Le "blackface" trouve surtout ses origines dans l'histoire américaine. Au cours du XIXe siècle, il s'agissait d'une pratique théâtrale visant à caricaturer les personnes à la peau noire. Des comédiens blancs se noircissaient ainsi le visage et les mains lors de spectacles baptisés "minstrel shows". Objectif : rire des individus noirs en les faisant passer pour des attardés portés notamment sur la danse. C'était le cas des prestations de l'acteur Thomas D. Rice à l'aube des années 1830. Ce dernier s'est fait connaître dans une bonne partie du pays en prenant les traits d'un esclave handicapé, Jim Crow. Un personnage qui, quelques années plus tard, donnera son nom aux lois qui ont régi la ségrégation raciale (effective dans les transports en commun par exemple), entre 1876 et 1964. Néanmoins comme le rappelait France Info en 2013, "on retrouve trace de cette pratique en Europe dès le XVIe siècle."

Une pratique raciste

Le blackface s'invite ensuite au cinéma avant de devenir une pratique jugée raciste aux États-Unis, ainsi que l'expliquait au Parisien Louis-Georges Tin, président du Conseil représentatif des associations noires (CRAN) : "Cette réalité a été combattue efficacement par les mouvements afro-américains pour les droits civiques dans les années 60. Mais en France et en Europe, influencées par la colonisation, ça a continué."

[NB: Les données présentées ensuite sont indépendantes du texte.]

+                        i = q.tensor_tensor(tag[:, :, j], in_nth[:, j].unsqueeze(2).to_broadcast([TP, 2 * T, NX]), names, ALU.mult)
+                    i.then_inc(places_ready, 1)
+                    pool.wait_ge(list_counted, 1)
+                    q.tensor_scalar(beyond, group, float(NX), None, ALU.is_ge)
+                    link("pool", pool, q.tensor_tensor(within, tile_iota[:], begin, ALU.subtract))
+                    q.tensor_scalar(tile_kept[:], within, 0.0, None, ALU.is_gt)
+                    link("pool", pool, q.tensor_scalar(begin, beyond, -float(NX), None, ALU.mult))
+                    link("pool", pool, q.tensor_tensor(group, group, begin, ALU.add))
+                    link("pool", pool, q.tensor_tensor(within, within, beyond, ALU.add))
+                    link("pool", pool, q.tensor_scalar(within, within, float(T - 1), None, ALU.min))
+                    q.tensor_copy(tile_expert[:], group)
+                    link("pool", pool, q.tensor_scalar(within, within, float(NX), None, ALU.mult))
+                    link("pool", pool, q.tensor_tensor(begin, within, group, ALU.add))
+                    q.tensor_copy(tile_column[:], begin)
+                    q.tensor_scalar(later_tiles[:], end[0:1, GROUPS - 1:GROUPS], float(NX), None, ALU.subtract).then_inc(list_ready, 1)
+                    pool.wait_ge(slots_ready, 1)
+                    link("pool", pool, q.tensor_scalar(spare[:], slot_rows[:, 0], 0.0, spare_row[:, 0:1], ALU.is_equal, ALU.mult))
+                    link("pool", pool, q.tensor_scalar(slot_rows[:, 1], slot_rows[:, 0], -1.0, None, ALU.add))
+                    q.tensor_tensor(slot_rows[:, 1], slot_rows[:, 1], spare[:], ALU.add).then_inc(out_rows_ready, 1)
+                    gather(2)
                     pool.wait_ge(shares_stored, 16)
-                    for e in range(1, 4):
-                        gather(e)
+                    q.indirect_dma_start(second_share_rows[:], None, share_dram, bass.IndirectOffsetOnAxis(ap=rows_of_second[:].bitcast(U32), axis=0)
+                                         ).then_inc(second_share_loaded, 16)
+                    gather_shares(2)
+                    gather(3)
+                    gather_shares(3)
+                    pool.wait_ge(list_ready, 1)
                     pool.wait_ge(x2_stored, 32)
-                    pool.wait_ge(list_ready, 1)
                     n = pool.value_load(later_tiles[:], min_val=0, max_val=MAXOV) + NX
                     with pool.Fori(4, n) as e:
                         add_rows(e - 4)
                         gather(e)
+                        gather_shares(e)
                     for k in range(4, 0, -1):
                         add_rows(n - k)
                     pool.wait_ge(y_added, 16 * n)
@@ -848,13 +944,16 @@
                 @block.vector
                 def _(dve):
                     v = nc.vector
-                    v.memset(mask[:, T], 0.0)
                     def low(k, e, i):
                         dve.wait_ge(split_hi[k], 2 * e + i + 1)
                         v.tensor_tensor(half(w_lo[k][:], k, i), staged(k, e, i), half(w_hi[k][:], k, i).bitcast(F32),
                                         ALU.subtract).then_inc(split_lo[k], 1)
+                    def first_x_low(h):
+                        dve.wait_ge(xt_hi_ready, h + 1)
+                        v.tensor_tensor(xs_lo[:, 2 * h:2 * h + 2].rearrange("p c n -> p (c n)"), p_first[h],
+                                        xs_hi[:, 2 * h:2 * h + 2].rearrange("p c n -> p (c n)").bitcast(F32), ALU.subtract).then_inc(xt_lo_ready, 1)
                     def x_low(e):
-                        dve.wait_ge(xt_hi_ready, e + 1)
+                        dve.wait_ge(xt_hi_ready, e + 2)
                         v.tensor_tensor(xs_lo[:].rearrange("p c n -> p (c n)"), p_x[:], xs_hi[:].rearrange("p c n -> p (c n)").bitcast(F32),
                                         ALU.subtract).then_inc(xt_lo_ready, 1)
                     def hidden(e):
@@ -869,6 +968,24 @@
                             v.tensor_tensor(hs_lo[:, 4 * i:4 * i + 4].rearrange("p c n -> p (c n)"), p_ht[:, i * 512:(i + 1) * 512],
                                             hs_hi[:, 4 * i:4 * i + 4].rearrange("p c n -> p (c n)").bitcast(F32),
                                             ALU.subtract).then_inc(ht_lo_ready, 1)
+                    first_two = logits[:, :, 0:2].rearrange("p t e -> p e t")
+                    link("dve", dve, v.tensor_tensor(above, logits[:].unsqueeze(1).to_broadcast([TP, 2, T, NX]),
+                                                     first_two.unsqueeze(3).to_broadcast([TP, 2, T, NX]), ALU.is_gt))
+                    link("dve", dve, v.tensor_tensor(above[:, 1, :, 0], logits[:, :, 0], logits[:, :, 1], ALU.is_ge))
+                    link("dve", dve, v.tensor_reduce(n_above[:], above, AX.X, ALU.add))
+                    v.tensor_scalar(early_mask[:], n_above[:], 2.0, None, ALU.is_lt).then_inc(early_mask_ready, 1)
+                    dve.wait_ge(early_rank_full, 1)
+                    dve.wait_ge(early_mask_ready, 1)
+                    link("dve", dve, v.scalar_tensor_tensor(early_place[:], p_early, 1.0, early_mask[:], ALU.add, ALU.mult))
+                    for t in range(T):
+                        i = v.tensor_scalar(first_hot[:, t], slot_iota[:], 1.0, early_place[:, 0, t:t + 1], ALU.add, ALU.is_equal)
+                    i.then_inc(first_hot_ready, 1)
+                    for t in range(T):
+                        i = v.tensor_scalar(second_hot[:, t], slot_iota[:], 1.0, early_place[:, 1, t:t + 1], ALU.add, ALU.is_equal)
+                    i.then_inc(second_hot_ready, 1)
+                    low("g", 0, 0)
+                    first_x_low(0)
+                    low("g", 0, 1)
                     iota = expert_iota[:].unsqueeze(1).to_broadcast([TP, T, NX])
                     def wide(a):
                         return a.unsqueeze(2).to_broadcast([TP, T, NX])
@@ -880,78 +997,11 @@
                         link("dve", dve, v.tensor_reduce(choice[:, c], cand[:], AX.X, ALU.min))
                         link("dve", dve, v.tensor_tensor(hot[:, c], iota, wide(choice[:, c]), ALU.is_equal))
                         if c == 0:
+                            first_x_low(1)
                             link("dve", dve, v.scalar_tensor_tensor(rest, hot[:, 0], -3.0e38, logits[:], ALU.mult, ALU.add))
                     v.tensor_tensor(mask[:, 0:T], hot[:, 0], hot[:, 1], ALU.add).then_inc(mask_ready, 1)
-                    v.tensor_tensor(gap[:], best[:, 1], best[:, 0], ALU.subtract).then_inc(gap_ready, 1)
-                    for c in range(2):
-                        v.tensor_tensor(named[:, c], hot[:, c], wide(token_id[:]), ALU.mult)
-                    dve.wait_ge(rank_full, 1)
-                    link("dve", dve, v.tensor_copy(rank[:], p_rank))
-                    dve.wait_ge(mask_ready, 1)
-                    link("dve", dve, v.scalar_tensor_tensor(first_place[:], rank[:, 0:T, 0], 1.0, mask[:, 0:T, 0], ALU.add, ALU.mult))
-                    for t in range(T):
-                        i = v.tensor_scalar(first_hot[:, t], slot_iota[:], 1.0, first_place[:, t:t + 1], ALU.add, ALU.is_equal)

En effet, si l'objectif du blackface n'est plus le même - les spectacles ou les films n'ayant plus pour objectif la moquerie des personnes noires - l'acte de se grimer en noir ou autre (blanc, jaune...) pour changer sa couleur de peau reste lui une pratique raciste. Et pour cause, c'est là l'utilisation d'un ensemble de stéréotypes.

Un sujet qui fait débat pendant la période des carnavals

Si aux États-Unis les choses sont claires à ce sujet, en France, cela reste moins évident. En témoigne la polémique signée Antoine Griezmann qui, malgré des excuses publiques, a remis la question au coeur de l'actualité. Pour certains internautes, il ne s'agit là que d'une "simple blague" ou d'un "hommage". Pour d'autres cela relevait du "racisme" et d'un "problème de conscience" ou "d'éducation". Ce genre d'acte a cependant déjà été pointé du doigt par le passé : Michel Leeb et ses sketches dans les années 1980 ou plus récemment Valérie Lemercier dans "Agathe Cléry", film où l'actrice apparaissait grimée en femme noire.

Depuis peu, c'est le bal de la Nuit des Noirs (prévu le 10 mars 2018 dans le cadre du Carnaval de Dunkerque), qui soulève l'indignation, certaines associations antiracistes à l'image du CRAN l'accusant de promouvoir le blackface. "Ces déguisements raciaux prennent à Dunkerque une résonance toute particulière, dans la mesure où la ville (...), a participé au trafic négrier", rappelle Louis-Georges Tin qui, dans une tribune au Monde parue le 10 février dernier, demande un changement de nom pour éviter "toute référence coloniale". De son côté, Patrice Vergriete, le maire de la ville, toujours dans Le Monde, défend le "droit à la caricature", les déguisements étant à ses yeux l'essence de l'esprit du carnaval.

Dans tous les cas, mieux vaut éviter de peindre son visage, que ce soit pour rendre hommage ou accentuer la ressemblance avec un individu d'une autre couleur de peau.